=== MATERIAL FOR THE TASK ===

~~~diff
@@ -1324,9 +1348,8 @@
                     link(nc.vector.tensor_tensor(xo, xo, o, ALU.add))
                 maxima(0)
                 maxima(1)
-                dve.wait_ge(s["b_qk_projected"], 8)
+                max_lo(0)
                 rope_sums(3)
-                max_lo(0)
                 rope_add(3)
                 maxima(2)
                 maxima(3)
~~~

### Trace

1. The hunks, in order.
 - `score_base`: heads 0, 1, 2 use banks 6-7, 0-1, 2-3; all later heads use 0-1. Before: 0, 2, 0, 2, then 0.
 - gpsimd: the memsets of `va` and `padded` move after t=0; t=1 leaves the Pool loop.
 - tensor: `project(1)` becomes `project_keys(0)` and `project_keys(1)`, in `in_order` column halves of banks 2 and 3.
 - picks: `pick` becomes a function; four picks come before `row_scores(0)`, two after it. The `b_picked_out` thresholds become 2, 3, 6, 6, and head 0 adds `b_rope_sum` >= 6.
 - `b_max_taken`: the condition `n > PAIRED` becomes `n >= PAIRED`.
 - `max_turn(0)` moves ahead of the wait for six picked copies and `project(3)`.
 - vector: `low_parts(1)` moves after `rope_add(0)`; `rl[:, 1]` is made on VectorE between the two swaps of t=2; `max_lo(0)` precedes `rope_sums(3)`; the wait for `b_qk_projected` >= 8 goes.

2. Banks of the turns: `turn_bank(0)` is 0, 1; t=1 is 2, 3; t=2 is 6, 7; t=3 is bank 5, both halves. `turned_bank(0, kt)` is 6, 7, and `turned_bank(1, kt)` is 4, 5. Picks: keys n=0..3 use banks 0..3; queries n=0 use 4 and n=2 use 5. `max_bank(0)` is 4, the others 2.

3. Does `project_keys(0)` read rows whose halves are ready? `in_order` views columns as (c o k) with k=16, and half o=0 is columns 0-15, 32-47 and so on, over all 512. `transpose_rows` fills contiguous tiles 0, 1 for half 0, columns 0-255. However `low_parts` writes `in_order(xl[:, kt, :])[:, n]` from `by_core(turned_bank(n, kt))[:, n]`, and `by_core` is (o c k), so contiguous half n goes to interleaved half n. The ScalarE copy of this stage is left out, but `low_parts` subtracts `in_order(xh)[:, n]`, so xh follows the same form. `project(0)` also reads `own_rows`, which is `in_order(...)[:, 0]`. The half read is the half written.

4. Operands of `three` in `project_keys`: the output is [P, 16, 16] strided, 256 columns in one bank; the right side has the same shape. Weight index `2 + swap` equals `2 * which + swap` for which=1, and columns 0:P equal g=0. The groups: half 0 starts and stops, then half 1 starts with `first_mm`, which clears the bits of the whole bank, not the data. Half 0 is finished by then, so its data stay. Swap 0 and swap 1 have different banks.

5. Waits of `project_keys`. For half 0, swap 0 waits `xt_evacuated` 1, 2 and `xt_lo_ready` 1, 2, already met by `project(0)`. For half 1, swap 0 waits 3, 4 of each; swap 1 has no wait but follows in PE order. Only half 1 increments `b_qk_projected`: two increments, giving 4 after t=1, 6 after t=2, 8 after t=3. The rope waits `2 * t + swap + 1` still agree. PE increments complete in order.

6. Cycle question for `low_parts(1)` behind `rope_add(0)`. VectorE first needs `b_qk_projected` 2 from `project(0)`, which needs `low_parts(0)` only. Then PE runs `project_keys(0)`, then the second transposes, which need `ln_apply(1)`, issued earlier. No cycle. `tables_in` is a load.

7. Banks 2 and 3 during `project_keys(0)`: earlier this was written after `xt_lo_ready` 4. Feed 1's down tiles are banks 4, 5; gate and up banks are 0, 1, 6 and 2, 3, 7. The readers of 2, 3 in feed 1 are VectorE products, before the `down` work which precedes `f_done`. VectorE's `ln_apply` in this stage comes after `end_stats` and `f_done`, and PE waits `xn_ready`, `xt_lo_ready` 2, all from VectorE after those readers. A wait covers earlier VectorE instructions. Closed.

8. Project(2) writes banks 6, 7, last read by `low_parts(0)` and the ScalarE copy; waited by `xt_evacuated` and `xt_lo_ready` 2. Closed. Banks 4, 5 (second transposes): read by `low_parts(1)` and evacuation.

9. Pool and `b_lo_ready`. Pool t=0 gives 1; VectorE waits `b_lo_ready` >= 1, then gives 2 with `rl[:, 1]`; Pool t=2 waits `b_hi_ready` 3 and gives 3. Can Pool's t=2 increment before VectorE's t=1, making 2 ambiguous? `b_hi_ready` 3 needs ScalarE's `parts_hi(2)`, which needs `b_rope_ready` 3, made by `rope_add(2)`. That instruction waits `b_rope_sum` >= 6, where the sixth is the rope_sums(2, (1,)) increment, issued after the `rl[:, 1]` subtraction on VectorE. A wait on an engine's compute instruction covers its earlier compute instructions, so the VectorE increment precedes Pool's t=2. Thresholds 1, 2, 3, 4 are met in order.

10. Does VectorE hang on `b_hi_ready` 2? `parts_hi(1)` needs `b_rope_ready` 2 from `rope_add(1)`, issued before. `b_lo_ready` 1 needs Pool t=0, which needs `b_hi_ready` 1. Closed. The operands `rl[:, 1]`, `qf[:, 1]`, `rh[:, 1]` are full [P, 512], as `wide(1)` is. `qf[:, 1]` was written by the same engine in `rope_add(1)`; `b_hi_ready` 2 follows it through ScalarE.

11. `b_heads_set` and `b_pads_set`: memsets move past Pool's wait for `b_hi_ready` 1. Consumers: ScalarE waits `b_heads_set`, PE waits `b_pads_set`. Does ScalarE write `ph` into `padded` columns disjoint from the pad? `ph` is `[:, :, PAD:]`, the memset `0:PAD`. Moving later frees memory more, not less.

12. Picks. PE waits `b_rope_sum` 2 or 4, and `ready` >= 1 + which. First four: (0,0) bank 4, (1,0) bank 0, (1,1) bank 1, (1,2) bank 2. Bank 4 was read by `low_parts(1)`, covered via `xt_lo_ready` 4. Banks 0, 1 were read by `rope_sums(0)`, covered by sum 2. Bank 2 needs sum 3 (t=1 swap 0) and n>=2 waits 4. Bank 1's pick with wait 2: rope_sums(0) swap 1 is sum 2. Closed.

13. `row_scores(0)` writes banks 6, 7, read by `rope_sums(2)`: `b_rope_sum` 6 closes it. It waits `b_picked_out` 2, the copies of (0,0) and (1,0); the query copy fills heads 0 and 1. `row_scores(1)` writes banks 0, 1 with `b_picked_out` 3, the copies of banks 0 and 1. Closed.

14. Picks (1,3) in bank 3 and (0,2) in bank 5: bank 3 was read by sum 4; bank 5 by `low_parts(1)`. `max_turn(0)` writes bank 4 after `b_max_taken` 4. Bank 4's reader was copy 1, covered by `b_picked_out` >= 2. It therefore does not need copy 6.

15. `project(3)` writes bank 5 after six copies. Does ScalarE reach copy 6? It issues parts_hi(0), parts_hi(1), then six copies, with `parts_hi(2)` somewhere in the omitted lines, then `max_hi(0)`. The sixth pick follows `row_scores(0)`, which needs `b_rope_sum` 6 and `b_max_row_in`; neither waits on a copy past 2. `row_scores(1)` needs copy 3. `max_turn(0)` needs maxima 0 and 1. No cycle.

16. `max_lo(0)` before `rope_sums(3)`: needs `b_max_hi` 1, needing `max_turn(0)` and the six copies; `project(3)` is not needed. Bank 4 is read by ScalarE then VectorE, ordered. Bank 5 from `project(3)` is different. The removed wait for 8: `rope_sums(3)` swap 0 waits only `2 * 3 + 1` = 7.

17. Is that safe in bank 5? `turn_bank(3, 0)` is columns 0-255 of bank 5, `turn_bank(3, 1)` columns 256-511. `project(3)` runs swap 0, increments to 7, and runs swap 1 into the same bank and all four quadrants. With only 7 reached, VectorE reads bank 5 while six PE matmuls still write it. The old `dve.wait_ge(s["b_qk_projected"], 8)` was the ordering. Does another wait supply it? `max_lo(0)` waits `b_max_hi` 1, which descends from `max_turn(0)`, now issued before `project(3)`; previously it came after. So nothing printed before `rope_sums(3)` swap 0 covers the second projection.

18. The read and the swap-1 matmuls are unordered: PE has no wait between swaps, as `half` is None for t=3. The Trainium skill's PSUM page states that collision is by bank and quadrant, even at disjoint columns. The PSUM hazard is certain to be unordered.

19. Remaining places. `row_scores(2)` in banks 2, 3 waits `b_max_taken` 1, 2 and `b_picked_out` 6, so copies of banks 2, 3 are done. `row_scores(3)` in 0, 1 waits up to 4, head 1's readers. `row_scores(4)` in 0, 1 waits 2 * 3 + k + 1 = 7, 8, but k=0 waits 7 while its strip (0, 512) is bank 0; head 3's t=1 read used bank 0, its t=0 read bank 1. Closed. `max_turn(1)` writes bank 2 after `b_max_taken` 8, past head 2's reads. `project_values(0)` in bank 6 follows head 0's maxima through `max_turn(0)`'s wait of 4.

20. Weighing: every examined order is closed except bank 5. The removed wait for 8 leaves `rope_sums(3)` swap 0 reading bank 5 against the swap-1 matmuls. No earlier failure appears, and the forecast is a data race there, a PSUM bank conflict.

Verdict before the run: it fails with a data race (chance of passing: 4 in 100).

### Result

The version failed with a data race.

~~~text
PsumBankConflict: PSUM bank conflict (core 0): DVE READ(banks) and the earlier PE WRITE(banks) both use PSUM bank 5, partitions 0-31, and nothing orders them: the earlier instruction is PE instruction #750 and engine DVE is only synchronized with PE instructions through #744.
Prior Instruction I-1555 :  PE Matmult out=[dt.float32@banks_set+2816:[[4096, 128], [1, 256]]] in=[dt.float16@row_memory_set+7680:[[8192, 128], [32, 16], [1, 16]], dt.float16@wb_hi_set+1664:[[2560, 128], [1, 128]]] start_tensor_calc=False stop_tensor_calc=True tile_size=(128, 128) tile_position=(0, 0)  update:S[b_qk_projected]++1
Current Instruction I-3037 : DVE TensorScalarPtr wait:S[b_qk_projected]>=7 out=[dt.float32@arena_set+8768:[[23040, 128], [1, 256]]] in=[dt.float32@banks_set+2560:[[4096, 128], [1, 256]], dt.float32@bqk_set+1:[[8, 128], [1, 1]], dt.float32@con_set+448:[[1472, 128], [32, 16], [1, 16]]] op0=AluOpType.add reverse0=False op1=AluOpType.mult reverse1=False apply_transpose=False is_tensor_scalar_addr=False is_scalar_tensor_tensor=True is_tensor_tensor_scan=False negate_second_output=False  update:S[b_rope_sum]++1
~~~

===

DIRECTIONS FOR THIS TASK -
From the records above, transcribe exactly the run of lines that opens with the line holding "5. Waits of" and closes with the line holding "6. Cycle question", both included.

TASK OUTPUT -
5. Waits of `project_keys`. For half 0, swap 0 waits `xt_evacuated` 1, 2 and `xt_lo_ready` 1, 2, already met by `project(0)`. For half 1, swap 0 waits 3, 4 of each; swap 1 has no wait but follows in PE order. Only half 1 increments `b_qk_projected`: two increments, giving 4 after t=1, 6 after t=2, 8 after t=3. The rope waits `2 * t + swap + 1` still agree. PE increments complete in order.

6. Cycle question for `low_parts(1)` behind `rope_add(0)`. VectorE first needs `b_qk_projected` 2 from `project(0)`, which needs `low_parts(0)` only. Then PE runs `project_keys(0)`, then the second transposes, which need `ln_apply(1)`, issued earlier. No cycle. `tables_in` is a load.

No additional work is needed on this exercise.